One reason for maintaining uninterrupted supplies was some Central European countries' dependency on Russian raw materials. However, in a July interview with Bloomberg, Volodymyr Zelensky clearly indicated that there would be no new contract after the expiration of the current one.
The European Commission and most EU countries have understood Ukraine's decision. It aligns with the strategy of moving Europe away from Russian hydrocarbons. For obvious reasons, Hungary, Slovakia, and Austria - countries benefiting from cheap gas access or profiting from its transit, such as Slovakia via the Transgaz pipeline - oppose this.
According to Serhij Makogon, the former head of OGTSU (Ukrainian Gas Transmission System Operator), Gazprom earns approximately $5 billion by transporting about 423-494 billion cubic feet of gas through the Ukrainian system. Meanwhile, Ukraine receives $800 million annually from transit fees, with only $100-200 million going to the budget; the remainder is used for transport handling.
The gas vise: Orban will find those responsible
Does closing the route for Russian gas transit through Ukraine mean Hungary will be cut off from gas? Not necessarily, as Moscow cooperates with Turkey via the TurkStream pipeline to deliver gas to European customers.
In 2023, a significant amount of Russian gas flowed through this route. However, the pipeline's capacity is limited. TurkStream transports 494 billion cubic feet of gas to Europe through two export lines, with a total capacity of 1.13 trillion cubic feet. However, other deliveries not originating from Russia also occur via the Black Sea.
Reserving additional volumes for Slovakia and Austria through Gazprom might prove exceptionally challenging, as explained by Dr. Szymon Kardaś, an expert with the European Council on Foreign Relations. However, Hungary is assured.
The second issue involves negotiations for gas from Azerbaijan.
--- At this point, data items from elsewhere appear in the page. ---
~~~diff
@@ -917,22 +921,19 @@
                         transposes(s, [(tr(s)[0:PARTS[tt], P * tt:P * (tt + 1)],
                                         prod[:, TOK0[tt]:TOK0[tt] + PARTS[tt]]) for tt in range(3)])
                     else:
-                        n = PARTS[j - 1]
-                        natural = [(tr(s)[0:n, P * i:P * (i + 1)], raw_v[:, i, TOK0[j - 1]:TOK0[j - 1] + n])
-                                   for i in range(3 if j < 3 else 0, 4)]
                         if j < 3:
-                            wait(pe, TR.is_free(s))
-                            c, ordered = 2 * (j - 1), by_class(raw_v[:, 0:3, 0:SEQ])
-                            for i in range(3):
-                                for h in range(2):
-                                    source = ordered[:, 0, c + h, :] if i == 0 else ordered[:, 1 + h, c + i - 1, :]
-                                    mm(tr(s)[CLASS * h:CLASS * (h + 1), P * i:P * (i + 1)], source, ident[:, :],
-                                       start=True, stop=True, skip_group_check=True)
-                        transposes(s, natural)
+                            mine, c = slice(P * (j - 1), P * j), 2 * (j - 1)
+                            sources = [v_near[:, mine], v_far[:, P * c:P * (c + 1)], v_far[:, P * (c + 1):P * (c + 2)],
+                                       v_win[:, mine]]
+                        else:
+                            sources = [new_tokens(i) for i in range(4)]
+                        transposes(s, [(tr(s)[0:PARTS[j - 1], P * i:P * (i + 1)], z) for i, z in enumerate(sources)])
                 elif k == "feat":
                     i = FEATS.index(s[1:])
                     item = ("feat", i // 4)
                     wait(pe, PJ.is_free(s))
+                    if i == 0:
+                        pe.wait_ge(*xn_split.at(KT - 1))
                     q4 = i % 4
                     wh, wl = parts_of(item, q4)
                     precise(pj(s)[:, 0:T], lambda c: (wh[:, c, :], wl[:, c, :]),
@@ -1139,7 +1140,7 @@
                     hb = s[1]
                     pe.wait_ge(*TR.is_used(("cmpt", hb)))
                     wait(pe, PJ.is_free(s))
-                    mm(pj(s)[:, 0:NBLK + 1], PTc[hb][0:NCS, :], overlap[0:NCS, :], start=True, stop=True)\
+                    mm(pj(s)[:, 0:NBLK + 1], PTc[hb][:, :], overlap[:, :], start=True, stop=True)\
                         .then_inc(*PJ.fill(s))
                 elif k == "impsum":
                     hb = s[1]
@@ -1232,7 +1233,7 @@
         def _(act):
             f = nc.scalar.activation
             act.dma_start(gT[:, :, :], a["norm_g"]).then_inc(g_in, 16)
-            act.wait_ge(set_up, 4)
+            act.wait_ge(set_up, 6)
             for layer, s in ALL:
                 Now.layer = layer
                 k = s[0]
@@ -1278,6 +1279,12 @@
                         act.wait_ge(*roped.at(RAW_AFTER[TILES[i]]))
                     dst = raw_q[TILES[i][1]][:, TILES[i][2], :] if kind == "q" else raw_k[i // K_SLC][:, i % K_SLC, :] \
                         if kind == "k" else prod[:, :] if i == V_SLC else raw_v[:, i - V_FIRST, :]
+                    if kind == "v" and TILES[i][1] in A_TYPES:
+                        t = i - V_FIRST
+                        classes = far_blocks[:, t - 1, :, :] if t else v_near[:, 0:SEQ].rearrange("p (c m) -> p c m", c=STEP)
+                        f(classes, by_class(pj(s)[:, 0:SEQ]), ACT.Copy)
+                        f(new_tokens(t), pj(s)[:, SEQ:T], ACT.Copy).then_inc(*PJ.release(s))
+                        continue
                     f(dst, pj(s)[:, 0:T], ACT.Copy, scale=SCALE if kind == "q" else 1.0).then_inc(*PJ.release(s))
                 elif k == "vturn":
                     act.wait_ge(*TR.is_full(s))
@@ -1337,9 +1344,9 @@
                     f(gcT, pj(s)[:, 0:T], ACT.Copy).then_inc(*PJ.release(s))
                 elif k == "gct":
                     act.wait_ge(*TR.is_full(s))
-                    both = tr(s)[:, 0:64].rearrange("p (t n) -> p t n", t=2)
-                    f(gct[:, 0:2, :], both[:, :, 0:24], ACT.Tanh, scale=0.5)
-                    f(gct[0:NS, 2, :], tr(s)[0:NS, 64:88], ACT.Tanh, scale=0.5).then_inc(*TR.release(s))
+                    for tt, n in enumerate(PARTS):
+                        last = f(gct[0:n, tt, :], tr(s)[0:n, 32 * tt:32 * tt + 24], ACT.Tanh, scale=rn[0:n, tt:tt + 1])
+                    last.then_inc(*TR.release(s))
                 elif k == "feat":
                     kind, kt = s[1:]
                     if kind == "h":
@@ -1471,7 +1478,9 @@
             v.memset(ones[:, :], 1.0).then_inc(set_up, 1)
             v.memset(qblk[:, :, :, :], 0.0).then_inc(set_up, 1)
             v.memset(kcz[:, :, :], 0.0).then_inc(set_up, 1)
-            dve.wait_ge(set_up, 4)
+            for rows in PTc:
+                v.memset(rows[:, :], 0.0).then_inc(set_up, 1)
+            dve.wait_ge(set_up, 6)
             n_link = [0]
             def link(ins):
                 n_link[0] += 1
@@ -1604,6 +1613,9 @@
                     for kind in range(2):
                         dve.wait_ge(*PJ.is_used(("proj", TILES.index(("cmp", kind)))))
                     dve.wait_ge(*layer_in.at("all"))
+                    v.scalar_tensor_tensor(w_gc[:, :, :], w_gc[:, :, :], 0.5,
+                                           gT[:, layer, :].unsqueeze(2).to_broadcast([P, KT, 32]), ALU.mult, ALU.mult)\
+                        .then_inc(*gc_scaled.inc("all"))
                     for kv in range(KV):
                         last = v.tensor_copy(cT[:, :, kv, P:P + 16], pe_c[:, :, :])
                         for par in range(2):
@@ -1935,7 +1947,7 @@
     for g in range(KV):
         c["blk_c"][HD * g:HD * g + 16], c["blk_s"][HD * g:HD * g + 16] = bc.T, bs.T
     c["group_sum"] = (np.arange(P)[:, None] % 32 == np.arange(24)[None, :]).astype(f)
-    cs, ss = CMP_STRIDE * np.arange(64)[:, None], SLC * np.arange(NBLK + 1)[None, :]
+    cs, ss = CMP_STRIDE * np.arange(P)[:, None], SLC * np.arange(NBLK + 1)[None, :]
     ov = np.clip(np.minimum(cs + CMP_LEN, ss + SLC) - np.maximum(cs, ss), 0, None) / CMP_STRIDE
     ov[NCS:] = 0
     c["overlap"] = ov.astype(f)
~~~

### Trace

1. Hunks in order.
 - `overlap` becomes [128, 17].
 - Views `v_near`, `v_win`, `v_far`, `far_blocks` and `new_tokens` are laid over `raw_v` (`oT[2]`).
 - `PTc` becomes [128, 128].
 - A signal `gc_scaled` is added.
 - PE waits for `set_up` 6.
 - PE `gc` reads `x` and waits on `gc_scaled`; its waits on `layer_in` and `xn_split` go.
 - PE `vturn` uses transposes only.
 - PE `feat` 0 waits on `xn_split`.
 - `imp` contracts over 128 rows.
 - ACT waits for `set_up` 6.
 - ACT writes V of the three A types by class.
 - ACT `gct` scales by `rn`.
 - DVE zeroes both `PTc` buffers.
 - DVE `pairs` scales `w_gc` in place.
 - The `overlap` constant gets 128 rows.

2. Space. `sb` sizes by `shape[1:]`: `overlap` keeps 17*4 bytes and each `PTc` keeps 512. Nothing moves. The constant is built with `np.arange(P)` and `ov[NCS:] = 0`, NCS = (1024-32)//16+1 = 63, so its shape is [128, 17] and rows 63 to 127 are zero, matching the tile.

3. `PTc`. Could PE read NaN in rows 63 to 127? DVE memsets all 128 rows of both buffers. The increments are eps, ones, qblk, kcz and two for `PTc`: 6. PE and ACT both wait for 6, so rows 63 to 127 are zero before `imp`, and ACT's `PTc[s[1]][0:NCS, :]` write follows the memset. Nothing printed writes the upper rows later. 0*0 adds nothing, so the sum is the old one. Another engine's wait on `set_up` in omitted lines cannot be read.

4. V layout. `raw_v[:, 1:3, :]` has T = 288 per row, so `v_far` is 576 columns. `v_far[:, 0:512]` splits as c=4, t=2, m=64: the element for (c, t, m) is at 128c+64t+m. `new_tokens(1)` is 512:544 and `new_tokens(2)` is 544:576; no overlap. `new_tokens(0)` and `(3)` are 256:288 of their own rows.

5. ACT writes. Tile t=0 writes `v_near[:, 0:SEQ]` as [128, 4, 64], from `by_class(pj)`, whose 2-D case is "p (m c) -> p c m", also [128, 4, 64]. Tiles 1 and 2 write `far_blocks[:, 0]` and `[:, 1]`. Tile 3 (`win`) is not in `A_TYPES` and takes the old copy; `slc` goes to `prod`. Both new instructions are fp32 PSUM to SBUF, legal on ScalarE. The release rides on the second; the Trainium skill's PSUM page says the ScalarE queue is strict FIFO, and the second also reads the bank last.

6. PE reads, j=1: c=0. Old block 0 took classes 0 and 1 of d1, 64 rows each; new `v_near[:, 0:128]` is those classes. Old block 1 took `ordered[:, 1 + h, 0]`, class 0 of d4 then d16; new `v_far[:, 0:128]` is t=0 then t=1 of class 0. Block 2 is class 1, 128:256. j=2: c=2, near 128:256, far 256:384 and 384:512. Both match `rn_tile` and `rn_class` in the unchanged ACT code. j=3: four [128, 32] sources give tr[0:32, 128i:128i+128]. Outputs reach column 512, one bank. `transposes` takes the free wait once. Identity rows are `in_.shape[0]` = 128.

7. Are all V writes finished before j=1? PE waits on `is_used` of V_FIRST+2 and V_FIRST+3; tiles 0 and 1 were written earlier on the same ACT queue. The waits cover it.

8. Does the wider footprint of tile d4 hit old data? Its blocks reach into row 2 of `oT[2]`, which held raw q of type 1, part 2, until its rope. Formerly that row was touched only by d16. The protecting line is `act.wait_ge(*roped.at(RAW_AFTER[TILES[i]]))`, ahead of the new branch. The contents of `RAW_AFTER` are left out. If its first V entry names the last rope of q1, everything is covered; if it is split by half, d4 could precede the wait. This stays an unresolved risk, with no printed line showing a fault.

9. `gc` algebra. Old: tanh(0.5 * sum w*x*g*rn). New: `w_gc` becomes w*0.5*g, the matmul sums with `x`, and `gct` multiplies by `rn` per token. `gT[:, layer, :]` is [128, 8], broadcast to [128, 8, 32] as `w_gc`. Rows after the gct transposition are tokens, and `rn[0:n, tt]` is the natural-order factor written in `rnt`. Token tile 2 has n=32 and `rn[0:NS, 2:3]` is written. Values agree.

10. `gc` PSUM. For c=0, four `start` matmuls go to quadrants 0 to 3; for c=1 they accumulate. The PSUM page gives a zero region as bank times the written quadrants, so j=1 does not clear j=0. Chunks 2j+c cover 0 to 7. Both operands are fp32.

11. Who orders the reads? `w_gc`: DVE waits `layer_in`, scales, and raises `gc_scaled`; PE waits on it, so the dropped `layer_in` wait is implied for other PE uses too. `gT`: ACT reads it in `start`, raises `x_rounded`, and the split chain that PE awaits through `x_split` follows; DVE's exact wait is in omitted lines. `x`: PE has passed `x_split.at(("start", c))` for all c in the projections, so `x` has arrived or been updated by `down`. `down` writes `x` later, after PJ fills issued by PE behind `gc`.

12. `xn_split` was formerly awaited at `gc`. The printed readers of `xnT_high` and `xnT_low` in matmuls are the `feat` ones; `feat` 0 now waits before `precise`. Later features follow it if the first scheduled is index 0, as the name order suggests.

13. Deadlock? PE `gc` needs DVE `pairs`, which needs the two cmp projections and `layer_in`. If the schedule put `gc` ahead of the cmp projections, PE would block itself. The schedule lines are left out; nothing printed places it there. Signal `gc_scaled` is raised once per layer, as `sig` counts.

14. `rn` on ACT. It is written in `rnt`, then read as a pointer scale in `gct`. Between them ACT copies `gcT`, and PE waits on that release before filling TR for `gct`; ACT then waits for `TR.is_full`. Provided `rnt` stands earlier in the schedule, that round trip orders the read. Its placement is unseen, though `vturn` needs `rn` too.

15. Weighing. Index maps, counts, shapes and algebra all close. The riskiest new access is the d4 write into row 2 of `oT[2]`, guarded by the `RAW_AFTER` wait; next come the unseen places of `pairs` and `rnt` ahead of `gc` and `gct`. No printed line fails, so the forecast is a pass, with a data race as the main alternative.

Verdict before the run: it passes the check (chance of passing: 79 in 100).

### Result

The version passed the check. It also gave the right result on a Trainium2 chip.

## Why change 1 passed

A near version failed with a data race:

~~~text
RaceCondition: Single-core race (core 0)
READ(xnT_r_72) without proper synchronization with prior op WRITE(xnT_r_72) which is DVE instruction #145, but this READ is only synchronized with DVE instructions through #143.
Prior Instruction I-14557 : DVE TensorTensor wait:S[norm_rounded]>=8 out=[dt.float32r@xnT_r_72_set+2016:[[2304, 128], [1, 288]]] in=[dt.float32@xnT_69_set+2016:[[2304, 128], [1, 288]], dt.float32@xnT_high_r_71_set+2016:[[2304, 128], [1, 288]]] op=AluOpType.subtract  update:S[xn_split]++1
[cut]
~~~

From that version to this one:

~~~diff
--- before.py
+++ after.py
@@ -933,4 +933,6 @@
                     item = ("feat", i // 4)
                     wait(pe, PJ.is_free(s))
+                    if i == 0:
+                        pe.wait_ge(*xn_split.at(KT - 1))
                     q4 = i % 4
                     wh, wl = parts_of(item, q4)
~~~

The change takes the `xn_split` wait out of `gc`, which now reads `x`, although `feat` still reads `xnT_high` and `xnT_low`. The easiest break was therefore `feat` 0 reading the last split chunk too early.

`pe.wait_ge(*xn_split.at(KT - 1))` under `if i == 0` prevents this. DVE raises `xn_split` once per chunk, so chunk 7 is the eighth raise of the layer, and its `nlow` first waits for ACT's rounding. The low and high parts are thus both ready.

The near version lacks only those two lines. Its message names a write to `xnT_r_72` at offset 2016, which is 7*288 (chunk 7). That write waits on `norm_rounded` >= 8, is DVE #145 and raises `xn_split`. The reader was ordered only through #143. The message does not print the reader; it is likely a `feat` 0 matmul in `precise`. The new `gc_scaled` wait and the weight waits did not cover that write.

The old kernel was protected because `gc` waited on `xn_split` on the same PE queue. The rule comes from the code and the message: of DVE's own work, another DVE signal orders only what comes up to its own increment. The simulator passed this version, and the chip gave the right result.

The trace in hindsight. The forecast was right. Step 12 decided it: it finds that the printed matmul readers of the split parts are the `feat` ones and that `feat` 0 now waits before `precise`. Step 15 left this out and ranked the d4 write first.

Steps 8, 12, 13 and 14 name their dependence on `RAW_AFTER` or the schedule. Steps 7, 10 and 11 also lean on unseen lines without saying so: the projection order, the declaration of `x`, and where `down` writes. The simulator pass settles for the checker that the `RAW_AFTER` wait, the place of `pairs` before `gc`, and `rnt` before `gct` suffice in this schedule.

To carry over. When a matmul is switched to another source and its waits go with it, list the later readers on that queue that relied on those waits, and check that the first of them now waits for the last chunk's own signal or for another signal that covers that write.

Despite controversies about using Russian systems for its transport, Kyiv is considering possibly allowing its transit.
As OSW analyst Kamil Rudnik notes in his analysis, buying gas at the border is possible. "The head of Naftogaz, Oleksiy Chernyshov, mentioned in an August 6th interview that discussions are ongoing with the Azerbaijani company SOCAR about the transmission of resources (though he did not specify volumes). He also suggested that EU companies could purchase fuel from Gazprom at the Ukrainian-Russian border.
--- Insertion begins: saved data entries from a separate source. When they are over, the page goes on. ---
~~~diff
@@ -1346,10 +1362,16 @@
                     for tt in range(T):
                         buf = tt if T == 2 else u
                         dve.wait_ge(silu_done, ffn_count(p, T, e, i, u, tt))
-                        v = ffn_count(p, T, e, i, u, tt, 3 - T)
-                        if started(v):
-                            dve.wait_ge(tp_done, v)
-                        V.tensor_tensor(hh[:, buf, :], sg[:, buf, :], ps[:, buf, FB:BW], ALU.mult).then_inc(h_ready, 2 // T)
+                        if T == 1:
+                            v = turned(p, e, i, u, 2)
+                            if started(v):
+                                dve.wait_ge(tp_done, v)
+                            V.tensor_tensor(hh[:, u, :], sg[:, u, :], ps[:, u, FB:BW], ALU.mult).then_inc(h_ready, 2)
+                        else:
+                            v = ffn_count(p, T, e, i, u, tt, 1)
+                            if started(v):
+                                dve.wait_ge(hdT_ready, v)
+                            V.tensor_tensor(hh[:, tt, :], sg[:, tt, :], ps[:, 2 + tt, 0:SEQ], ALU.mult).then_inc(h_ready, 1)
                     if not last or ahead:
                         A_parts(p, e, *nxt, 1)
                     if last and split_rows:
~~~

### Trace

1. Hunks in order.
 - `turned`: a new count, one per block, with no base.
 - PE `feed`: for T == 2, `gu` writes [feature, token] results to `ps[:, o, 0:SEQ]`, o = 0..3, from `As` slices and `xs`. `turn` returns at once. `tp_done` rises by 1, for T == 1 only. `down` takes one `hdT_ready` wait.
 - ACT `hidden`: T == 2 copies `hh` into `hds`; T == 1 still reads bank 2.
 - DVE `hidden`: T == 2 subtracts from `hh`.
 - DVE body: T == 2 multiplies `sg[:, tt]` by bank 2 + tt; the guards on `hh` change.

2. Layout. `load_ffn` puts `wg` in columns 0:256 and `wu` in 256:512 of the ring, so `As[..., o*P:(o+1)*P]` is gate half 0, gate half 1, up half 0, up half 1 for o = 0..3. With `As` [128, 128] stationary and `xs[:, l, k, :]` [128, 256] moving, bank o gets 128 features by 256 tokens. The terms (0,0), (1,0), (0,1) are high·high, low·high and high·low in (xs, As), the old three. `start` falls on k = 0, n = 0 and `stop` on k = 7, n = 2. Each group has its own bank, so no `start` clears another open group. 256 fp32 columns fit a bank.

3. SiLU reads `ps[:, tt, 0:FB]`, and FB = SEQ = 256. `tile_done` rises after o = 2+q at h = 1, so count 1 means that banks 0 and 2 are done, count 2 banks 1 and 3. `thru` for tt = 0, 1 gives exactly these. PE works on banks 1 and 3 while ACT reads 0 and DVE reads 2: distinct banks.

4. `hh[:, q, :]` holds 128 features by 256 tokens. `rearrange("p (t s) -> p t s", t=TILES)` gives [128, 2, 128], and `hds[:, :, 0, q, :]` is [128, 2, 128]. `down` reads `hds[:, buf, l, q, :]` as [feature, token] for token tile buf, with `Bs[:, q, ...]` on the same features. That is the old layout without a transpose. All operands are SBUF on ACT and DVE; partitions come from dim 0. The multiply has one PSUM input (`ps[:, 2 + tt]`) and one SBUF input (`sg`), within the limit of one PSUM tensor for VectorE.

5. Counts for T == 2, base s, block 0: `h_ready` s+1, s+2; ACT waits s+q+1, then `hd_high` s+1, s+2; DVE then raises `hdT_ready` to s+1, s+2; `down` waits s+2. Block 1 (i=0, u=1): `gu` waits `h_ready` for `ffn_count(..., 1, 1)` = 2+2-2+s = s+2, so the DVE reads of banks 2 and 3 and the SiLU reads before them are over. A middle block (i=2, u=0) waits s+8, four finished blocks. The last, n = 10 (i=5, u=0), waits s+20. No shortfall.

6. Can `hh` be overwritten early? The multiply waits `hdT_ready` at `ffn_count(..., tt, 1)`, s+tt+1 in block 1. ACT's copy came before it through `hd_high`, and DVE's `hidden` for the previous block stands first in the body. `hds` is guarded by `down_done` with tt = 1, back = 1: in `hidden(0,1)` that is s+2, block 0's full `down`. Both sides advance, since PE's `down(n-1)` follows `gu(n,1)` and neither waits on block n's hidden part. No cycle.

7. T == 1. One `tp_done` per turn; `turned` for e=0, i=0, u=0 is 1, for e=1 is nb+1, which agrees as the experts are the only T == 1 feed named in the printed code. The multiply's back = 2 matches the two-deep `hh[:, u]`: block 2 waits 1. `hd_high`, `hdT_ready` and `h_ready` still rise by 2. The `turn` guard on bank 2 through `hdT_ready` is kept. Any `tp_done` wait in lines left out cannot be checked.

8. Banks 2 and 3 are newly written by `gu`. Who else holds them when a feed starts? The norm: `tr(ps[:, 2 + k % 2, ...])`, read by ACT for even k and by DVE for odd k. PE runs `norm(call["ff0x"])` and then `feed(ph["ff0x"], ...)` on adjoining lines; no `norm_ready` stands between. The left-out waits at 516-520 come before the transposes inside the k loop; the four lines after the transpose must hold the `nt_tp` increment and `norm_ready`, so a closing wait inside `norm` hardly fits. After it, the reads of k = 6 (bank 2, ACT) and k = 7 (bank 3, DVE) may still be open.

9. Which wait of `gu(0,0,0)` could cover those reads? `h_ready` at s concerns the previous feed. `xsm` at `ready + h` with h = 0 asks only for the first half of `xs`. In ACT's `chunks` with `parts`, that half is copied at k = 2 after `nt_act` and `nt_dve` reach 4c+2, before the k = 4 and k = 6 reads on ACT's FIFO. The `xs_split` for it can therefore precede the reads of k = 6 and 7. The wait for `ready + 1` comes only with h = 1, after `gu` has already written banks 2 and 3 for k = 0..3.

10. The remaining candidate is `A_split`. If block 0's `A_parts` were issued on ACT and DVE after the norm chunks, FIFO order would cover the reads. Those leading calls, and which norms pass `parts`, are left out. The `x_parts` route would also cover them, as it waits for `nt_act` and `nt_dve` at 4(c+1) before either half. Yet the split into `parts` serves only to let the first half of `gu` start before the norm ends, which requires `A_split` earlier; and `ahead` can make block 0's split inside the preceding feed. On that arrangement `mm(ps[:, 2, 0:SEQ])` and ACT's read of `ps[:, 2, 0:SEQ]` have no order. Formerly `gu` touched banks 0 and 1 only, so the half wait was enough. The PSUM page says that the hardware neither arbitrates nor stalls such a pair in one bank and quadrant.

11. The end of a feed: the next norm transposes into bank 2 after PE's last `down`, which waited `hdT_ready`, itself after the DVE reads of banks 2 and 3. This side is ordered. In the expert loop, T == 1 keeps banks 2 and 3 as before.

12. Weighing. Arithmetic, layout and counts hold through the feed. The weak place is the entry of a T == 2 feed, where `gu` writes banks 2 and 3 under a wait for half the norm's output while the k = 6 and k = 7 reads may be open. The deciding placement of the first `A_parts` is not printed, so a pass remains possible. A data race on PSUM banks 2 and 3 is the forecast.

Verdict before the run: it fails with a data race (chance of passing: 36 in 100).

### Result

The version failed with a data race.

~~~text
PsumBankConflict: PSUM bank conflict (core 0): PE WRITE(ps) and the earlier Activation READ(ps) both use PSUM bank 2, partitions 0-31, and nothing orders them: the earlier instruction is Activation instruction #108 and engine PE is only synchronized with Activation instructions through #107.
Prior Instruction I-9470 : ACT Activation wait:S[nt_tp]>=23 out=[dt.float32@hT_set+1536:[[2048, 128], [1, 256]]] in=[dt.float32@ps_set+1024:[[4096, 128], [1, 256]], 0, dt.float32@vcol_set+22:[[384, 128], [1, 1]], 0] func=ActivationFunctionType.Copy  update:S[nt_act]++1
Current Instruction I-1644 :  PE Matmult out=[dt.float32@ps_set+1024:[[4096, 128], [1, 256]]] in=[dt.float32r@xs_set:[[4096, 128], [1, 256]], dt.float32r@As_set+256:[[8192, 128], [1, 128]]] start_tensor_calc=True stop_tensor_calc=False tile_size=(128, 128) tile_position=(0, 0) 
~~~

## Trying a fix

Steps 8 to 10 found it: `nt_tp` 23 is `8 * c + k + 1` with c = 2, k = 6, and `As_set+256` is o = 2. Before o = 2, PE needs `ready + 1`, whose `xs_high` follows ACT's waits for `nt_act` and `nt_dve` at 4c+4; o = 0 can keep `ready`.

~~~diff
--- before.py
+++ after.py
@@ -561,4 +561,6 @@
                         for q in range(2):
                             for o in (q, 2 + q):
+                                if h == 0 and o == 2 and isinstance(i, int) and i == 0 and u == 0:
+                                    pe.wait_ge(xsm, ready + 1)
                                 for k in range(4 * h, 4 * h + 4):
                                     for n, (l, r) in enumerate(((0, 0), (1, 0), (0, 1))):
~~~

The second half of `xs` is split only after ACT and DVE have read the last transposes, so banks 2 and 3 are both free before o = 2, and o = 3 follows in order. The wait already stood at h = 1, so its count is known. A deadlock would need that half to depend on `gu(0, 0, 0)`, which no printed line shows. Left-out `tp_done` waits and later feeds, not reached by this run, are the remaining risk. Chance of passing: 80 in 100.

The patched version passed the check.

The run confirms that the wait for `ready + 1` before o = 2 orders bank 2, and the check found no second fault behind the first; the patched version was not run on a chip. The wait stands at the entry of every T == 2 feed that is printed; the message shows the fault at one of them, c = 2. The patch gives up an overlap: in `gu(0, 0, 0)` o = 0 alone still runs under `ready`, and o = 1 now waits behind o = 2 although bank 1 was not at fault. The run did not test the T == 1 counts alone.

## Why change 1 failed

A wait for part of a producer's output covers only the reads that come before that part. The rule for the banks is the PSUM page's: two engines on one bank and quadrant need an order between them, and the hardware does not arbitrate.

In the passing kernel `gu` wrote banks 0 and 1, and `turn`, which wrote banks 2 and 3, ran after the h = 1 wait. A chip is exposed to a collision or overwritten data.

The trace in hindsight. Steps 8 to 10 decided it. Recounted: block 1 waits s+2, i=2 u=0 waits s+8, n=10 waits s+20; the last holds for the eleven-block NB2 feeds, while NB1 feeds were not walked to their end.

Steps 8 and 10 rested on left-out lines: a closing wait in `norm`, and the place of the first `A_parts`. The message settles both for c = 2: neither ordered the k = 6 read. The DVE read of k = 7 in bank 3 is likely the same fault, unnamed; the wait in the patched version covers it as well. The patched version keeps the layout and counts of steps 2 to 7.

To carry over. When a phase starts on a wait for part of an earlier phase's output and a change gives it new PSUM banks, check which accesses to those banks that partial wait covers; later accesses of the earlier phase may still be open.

A similar "maneuver" was applied to resolve the oil crisis. The Hungarians reached an agreement with Belarus, where Russian gas was reclassified as Hungarian gas. The Russians agreed. In this whole scenario, Orban continues to blame Ukraine and thank Russia for releasing Hungary from the Ukrainian grip, comments Dominik Héjj.
The Hungarian energy company MOL has reached agreements with oil suppliers and operators of the "Friendship" pipeline to continuously transport oil from Russia through Belarus and Ukraine to Hungary and Slovakia. Under these agreements, MOL becomes the legal owner of the oil at the Belarusian-Ukrainian border, allowing oil to continue reaching Hungary and Slovakia in the same quantities as before. However, this comes with an additional cost for MOL due to insurance—$1.5 per barrel.
Hungary will maintain deliveries but incur higher costs if a similar agreement is reached for gas supplies. This situation will benefit the Hungarian Prime Minister, who will likely blame Kyiv and Brussels for the higher gas prices.
In Poland, what is decoded as Kremlin propaganda is the official government narrative in Hungary. Budapest will not exit the EU, as it sees economic benefits from the free market. For Orban, however, it's always been a business arrangement, not a values-based community—sums up Héjj.